- Required work
Go line by line through the data below and count those with the string "kind". Give the number only.

- Study material

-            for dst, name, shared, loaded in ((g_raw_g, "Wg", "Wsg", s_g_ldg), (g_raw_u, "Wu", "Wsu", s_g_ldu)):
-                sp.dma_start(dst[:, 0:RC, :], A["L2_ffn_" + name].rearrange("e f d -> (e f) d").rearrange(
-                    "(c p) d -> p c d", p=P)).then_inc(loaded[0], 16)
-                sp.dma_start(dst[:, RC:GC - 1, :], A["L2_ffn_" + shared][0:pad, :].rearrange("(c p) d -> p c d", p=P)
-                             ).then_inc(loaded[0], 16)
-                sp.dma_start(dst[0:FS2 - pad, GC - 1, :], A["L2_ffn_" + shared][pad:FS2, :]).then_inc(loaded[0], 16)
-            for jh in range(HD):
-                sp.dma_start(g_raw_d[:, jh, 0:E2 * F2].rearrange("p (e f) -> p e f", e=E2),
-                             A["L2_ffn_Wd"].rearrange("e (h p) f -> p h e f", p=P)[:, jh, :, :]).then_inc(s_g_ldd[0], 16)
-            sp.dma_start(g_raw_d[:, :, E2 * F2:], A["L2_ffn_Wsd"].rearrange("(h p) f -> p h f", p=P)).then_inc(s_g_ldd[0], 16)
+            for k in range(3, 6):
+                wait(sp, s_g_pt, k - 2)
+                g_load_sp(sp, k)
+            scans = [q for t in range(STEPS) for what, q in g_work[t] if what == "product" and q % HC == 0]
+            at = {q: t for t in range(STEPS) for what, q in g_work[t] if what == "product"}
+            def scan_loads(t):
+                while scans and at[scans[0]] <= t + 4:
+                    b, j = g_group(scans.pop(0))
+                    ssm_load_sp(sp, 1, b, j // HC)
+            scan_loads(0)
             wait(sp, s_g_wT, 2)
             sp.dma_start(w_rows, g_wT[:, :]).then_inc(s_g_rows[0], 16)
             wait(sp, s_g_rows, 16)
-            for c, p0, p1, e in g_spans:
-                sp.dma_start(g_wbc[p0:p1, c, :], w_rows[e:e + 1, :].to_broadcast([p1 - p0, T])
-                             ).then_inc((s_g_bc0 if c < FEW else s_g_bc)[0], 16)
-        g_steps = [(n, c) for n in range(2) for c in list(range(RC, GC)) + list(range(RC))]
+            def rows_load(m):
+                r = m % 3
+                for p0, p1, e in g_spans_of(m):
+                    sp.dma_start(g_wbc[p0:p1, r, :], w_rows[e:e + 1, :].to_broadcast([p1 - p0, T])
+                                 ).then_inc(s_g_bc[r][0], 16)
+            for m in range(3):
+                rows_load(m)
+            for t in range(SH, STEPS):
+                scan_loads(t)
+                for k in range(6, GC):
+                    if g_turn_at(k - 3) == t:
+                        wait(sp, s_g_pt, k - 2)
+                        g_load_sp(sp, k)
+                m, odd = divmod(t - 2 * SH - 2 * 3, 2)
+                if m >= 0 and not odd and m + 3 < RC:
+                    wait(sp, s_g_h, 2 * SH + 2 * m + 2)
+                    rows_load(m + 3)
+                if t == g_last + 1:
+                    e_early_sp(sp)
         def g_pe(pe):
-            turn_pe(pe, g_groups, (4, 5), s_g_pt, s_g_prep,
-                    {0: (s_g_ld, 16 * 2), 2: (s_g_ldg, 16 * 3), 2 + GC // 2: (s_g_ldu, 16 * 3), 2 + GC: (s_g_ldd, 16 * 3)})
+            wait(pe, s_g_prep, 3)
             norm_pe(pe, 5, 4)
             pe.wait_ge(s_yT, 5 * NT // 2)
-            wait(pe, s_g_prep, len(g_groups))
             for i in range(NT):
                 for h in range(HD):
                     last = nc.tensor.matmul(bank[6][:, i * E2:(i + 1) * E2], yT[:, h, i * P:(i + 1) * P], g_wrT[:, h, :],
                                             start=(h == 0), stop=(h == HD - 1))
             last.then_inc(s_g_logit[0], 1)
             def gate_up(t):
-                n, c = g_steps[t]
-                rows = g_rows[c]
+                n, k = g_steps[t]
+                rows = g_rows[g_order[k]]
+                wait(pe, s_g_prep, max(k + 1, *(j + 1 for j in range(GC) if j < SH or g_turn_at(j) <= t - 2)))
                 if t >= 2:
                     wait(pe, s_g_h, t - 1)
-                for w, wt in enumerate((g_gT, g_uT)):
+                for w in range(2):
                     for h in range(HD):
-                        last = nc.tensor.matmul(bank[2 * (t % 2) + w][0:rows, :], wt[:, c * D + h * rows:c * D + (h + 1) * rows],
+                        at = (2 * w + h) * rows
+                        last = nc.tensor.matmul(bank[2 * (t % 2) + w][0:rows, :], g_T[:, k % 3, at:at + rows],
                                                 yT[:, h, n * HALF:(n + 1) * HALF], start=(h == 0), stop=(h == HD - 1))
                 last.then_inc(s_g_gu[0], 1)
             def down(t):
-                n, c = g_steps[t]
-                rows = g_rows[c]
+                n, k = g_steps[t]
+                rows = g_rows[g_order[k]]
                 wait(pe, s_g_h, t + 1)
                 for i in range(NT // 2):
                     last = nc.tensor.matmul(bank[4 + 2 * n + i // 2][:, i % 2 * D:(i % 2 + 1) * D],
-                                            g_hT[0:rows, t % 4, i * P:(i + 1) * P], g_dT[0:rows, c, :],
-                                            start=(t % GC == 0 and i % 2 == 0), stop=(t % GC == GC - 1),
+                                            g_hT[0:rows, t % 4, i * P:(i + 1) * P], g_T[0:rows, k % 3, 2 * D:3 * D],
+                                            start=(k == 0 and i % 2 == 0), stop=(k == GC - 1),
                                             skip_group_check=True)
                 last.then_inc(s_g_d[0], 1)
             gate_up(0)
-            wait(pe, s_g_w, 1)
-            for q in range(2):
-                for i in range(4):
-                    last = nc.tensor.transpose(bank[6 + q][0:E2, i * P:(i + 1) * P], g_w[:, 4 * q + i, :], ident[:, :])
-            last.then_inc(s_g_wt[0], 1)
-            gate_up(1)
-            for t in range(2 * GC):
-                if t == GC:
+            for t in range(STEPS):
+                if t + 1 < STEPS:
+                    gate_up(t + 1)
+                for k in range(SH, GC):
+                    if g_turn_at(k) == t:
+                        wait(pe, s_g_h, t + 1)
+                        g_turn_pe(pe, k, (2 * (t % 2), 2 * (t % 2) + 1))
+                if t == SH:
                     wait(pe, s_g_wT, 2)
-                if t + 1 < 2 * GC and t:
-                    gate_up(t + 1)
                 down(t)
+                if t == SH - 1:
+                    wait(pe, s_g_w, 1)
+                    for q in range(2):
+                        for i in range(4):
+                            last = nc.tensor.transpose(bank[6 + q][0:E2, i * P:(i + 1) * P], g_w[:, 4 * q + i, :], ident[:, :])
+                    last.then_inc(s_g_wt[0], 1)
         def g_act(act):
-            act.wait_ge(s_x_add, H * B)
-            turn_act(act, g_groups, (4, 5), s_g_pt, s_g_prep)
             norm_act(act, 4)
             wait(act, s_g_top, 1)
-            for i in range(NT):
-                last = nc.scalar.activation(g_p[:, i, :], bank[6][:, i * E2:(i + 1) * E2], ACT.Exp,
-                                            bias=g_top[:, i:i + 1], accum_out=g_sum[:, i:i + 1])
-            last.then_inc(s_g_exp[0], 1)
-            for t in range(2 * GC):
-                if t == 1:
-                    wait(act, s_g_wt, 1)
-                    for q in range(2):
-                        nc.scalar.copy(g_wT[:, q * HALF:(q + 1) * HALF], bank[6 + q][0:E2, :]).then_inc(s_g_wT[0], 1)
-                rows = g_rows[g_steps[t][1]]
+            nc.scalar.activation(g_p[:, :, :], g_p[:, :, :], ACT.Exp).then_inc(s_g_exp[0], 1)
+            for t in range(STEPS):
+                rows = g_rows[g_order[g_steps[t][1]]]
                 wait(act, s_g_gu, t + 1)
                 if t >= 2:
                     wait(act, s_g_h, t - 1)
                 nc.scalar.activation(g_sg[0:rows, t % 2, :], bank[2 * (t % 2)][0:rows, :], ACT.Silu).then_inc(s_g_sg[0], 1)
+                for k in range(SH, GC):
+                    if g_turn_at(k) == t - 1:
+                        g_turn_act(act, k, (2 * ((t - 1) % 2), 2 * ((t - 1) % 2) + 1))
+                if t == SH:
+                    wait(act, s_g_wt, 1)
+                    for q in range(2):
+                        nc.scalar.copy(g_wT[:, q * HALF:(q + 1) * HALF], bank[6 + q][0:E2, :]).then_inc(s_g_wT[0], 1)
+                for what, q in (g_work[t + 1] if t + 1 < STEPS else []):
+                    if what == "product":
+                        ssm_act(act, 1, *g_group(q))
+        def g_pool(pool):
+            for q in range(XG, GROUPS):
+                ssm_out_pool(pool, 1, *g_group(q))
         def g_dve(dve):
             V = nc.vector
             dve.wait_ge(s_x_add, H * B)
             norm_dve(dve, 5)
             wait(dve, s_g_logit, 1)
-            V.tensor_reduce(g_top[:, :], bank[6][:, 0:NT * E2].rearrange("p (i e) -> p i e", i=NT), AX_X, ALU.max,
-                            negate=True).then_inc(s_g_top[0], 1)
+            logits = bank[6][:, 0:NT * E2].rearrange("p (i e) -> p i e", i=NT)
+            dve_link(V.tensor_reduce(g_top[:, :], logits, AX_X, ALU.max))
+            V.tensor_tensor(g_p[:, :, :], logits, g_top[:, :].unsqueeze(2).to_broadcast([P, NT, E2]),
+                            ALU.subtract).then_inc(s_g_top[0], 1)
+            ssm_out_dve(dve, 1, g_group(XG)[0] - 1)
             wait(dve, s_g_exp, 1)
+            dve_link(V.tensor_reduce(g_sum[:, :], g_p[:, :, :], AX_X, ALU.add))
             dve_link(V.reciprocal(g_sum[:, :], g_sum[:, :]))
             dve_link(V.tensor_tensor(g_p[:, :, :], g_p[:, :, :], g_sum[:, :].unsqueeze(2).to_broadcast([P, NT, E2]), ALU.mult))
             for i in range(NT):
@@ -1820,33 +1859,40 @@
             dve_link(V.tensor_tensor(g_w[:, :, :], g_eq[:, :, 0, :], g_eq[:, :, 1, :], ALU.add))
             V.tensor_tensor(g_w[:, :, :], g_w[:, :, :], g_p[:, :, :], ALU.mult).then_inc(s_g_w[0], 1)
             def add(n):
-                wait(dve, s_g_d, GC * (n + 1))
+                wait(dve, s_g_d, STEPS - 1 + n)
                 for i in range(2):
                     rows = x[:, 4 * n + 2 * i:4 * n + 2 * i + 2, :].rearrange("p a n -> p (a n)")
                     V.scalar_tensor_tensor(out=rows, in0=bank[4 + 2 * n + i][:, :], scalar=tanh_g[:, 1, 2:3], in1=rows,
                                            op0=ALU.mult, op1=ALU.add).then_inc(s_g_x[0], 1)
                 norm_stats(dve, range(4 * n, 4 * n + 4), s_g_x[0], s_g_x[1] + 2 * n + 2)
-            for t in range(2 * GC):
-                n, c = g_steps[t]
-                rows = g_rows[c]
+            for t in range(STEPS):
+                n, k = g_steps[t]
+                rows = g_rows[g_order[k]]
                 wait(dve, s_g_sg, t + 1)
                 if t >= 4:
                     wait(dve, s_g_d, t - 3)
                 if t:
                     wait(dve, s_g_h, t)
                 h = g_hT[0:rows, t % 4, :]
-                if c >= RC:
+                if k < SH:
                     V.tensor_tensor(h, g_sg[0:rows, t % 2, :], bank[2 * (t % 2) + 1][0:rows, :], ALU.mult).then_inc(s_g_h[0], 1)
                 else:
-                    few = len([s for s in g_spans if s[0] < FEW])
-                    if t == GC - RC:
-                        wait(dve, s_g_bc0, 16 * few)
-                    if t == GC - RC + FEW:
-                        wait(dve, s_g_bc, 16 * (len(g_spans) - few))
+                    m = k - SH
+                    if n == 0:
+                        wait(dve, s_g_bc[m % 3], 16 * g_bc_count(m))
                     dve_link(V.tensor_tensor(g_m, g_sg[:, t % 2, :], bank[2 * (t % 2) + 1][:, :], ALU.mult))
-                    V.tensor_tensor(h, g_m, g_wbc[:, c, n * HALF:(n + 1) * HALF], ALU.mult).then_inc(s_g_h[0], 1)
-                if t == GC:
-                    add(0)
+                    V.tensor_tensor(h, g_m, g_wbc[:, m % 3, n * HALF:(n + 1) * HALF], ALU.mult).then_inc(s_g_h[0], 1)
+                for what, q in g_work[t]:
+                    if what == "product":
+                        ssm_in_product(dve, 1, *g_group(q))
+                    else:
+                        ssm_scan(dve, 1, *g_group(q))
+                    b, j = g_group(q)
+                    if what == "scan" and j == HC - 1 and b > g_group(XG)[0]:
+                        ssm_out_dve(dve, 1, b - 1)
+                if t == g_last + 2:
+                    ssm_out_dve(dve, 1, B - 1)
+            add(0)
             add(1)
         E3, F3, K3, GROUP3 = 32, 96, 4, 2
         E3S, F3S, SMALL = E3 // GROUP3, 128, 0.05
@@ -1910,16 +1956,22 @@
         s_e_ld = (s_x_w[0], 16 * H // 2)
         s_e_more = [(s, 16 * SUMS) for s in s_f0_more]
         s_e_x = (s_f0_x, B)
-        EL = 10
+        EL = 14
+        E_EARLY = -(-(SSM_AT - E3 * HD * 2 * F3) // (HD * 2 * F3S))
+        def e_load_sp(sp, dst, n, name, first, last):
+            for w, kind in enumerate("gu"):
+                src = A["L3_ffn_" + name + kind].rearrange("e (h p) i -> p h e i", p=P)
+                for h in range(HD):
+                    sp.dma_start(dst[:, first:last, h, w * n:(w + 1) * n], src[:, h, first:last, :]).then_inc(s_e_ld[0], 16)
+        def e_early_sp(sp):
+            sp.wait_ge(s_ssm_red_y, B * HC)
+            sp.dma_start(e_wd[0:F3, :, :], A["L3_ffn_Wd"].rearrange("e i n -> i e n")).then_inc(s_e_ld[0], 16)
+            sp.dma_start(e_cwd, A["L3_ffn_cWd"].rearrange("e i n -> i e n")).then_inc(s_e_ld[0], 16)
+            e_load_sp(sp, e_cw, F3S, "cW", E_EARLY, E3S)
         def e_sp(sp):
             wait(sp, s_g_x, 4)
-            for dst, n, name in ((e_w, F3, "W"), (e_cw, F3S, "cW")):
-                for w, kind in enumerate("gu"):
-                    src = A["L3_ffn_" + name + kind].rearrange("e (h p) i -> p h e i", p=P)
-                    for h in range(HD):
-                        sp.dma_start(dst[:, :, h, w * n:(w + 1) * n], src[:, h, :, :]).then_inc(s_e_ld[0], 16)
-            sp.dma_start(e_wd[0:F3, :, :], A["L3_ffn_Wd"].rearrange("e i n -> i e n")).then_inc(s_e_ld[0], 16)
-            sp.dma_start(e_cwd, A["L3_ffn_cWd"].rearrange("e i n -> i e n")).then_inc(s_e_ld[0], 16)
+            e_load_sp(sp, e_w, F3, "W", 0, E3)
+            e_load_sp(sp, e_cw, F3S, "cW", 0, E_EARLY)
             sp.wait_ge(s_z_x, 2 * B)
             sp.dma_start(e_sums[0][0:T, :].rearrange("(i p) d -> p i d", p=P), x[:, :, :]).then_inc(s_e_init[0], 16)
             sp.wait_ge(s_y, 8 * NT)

- Answer to the problem
4